Une étude ancienne publiée en 2010 a remis en cause l’efficacité antalgique des solutions sucrées (1). Dans cette étude randomisée contrôlée incluant 59 enfants répartis en 2 groupes (29 enfants recevaient du saccharose 24% et 30 de l’eau stérile avant une ponction au talon), les objectifs étaient l’analyse de potentiels évoqués cérébraux spécifiques de la douleur, l’analyse du réflexe médullaire de retrait lors de la ponction et le score de douleur mesuré par la PIPP. Seuls 20 et 24 enfants ont finalement eu les analyses. Il n’y avait pas de différence neurophysiologique entre les 2 groupes : l’amplitude des potentiels évoqués cérébraux de la douleur était la même, ainsi que le réflexe médullaire de retrait (amplitude et latence). En revanche les enfants recevant du saccharose avaient un score de douleur significativement plus bas que ceux recevant le placebo (aucun enfant du groupe saccharose ne manifestaient de signe de douleur tandis que 13 enfants du groupe placebo avaient une PIPP élevée).

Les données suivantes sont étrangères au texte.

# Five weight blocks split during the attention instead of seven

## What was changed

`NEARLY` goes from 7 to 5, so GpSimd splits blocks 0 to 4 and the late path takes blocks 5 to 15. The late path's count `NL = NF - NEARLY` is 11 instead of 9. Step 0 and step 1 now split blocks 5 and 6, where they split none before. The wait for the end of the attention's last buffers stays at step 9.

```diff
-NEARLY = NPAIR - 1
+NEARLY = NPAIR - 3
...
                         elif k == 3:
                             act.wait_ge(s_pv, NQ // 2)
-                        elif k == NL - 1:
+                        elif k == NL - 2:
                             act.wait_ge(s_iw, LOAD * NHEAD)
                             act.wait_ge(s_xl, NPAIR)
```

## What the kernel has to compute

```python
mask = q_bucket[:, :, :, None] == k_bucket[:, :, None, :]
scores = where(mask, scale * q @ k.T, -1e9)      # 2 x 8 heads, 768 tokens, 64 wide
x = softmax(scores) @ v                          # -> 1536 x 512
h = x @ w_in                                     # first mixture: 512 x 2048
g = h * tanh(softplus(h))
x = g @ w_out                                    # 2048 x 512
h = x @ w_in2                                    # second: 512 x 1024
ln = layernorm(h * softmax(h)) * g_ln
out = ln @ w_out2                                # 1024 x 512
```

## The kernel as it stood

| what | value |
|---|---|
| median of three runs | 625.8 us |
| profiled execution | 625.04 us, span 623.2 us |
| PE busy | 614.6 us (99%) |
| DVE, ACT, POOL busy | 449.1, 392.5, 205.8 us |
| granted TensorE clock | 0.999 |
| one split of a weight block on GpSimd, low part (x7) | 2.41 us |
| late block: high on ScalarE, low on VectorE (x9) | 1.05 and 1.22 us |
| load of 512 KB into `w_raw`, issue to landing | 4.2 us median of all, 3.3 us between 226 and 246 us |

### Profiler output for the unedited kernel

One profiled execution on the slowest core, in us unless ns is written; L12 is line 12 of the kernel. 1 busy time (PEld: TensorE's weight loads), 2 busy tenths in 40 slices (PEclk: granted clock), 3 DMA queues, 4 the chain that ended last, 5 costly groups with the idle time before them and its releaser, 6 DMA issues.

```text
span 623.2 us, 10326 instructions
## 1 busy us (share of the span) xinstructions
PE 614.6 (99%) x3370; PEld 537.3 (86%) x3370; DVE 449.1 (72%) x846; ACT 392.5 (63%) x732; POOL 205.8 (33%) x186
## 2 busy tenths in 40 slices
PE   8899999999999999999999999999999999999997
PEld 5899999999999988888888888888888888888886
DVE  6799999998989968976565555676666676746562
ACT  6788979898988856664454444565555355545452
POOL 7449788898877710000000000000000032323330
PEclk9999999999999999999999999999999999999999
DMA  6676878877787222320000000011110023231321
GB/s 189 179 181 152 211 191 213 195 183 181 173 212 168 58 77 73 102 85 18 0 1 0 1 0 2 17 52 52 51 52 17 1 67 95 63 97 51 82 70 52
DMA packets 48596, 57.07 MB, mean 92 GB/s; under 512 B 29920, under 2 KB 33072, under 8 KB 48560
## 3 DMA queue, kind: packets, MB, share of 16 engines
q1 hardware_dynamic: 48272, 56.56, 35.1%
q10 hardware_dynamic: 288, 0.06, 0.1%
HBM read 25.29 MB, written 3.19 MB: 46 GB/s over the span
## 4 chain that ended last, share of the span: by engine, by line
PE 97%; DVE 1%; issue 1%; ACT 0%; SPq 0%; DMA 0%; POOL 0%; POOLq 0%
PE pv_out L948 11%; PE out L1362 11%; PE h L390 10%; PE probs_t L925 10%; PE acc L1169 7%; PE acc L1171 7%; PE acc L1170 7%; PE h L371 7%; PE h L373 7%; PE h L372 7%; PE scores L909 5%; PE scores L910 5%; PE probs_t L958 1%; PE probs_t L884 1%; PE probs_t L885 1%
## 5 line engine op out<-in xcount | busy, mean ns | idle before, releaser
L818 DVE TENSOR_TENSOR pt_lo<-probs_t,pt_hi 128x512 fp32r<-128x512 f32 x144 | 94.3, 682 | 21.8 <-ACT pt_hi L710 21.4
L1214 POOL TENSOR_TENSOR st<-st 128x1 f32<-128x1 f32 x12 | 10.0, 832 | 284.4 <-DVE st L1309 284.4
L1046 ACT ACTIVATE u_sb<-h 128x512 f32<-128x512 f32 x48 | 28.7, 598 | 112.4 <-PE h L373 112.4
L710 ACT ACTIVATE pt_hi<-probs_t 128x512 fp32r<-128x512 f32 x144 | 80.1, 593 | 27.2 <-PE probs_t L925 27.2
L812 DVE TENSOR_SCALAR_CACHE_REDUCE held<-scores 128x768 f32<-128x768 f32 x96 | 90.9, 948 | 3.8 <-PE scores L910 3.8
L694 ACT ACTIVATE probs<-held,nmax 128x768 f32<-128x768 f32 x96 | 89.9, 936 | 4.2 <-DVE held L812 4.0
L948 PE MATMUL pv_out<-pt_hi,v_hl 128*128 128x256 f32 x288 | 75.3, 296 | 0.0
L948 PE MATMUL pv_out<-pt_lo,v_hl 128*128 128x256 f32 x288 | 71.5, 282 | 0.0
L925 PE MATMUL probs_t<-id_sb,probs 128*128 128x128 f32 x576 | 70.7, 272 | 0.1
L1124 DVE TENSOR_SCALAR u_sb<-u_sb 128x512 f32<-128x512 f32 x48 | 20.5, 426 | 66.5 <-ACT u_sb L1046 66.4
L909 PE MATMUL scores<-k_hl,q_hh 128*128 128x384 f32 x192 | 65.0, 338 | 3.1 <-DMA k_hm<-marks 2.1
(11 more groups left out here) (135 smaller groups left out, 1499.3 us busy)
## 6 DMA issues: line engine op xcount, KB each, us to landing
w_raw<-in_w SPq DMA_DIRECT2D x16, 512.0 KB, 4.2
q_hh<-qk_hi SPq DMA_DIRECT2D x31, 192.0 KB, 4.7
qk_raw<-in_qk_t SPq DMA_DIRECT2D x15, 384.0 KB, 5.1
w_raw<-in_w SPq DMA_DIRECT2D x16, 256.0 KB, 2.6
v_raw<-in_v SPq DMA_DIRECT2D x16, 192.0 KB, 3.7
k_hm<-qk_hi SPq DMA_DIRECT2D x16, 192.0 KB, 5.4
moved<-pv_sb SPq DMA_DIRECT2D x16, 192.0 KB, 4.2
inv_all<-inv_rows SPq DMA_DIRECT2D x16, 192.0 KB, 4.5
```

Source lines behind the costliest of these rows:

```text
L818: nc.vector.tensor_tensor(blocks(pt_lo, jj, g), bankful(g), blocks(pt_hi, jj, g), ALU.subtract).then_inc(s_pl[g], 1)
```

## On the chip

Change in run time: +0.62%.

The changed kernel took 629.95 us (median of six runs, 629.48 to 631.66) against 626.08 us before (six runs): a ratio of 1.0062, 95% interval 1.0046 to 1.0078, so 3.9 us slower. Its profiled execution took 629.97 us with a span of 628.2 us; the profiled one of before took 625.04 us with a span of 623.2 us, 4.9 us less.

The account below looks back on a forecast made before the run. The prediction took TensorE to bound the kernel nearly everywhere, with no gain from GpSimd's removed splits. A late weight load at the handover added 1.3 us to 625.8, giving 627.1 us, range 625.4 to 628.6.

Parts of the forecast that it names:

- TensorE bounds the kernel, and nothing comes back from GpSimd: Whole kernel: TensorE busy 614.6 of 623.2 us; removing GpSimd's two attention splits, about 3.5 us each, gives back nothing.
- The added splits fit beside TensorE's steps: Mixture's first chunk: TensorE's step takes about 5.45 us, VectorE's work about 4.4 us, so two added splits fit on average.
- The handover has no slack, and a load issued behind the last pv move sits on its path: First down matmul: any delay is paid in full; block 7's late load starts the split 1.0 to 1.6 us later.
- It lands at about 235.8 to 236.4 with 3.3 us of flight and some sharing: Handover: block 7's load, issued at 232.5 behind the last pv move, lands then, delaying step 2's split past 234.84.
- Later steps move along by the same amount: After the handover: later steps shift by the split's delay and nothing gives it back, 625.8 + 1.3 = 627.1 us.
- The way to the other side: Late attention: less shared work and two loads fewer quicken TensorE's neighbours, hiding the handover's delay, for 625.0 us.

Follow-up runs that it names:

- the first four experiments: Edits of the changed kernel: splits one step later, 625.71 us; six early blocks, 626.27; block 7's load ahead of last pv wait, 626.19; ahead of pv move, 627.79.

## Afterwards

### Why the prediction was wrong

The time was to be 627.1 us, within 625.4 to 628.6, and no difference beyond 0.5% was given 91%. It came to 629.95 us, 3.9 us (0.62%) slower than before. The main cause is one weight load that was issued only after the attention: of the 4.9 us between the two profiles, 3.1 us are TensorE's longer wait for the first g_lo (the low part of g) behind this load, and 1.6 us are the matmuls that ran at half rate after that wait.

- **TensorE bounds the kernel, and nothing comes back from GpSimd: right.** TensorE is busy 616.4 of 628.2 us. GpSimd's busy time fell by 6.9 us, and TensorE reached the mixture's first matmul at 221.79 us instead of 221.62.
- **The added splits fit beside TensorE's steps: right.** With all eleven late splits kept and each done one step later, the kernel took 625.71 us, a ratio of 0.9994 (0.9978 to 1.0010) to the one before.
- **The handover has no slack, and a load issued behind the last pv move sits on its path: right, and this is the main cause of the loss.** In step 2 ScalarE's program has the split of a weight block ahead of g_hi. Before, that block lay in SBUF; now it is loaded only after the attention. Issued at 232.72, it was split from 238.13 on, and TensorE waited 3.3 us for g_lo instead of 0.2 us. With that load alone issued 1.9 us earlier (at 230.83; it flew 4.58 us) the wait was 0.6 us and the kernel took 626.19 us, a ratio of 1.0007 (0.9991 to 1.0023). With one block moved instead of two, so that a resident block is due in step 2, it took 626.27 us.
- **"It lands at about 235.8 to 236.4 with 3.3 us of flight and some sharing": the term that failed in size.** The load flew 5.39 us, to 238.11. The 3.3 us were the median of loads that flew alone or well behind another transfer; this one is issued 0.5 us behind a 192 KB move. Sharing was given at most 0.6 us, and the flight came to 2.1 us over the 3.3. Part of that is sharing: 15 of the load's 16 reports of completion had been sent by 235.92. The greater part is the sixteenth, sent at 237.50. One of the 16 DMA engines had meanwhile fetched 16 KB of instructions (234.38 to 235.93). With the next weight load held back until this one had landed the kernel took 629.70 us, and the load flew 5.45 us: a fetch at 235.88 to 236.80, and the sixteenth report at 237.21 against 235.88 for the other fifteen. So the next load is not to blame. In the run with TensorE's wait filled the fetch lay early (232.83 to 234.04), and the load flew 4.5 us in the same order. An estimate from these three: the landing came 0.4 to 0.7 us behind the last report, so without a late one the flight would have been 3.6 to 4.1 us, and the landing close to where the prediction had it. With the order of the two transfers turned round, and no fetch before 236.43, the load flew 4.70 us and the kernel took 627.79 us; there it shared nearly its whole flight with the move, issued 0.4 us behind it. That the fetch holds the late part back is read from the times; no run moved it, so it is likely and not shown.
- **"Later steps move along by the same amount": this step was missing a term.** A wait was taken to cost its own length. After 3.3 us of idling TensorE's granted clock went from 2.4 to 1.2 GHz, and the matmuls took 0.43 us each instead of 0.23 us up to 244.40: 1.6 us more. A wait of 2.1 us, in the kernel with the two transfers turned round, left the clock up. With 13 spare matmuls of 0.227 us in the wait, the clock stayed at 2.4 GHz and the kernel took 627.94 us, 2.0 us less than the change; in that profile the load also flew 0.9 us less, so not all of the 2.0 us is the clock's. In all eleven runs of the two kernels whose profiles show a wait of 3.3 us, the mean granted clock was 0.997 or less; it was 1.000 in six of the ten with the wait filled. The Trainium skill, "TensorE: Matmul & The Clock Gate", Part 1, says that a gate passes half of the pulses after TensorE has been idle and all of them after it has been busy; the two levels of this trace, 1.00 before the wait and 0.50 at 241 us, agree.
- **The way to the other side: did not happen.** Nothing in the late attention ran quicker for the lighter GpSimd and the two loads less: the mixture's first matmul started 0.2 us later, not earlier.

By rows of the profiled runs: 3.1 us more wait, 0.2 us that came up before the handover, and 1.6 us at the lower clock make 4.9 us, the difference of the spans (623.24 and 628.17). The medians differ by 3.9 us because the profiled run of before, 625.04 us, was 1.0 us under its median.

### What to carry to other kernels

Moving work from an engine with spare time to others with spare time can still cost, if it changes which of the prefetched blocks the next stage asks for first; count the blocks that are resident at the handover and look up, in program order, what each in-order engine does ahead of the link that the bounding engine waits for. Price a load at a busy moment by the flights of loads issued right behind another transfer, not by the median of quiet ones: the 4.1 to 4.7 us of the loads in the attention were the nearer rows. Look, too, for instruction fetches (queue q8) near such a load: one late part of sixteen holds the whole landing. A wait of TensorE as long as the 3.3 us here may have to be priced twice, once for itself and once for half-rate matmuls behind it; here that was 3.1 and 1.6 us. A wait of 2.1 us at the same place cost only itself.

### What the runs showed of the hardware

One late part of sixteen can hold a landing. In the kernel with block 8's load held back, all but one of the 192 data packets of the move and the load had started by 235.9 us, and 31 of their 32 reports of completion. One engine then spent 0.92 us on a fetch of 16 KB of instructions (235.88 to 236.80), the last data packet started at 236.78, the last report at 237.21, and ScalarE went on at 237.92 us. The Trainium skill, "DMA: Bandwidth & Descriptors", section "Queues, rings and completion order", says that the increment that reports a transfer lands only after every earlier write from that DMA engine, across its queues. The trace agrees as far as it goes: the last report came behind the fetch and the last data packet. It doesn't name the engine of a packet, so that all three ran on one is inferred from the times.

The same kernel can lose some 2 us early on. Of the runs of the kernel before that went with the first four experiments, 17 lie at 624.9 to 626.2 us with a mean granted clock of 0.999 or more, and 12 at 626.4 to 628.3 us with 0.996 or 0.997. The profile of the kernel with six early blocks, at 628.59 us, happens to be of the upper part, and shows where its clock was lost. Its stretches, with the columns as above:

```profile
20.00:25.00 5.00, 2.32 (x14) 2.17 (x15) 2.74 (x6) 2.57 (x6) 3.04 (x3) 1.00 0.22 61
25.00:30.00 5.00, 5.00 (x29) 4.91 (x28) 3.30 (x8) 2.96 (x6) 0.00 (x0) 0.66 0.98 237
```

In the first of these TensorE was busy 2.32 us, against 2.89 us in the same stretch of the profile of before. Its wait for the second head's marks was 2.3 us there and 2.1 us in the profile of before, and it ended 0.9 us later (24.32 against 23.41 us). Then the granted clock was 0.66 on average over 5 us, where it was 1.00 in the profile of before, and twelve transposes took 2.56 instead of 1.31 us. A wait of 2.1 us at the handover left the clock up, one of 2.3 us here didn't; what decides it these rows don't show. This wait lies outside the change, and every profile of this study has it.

Les auteurs ont conclu que, comme il n’y avait aucun changement neurophysiologique après une administration de sucre, celui-ci n’était pas antalgique.

Plusieurs critiques peuvent être faites sur ces conclusions :

  • Le nombre de patients inclus est très bas et cette étude n’a pas été reconduite à plus grande échelle. Les validités externe et interne sont discutables.
  • Les critères retenus pour l’analyse neurophysiologique sont plus que discutables : les variations de 2 potentiels évoqués cérébraux ont été analysés. Ces derniers sont dits spécifiques de la douleur mais seules des variations minimes ont été analysées (millisecondes). Le critère de jugement principal n’est pas fiable.
  • Ce qui est remarquable en revanche est l’efficacité clinique du saccharose puisqu’aucun enfant en ayant reçu n’a manifesté de signe de douleur.

Le mode d’action des solutions sucrées est mal connu mais fait probablement intervenir le système opioïdergique endogène. Même si quelques marqueurs neurophysiologiques, dont le choix et la valeur sont discutables, ne montrent pas de modifications lors de l’administration de solutions sucrées lors d’un geste douloureux, on ne peut pas en conclure de façon aussi affirmative que le sucre n’est pas antalgique chez le nouveau-né, car cliniquement, notamment l’activité faciale, la différence est notable.

Aussi, les solutions sucrées doivent toujours être utilisées avant un geste douloureux chez le nouveau-né et le nourrisson, associées à la succion non nutritive qui potentialise leur action, et ce pendant toute la durée du geste. Elles doivent être réservées aux gestes douloureux uniquement, à la dose minimale efficace, en respectant 2 minutes de délai entre l’administration et le geste. Le nombre de publications prouvant leur efficacité antalgique est bien supérieur à la seule étude, ancienne et de méthodologie discutable, remettant en cause cet effet (2).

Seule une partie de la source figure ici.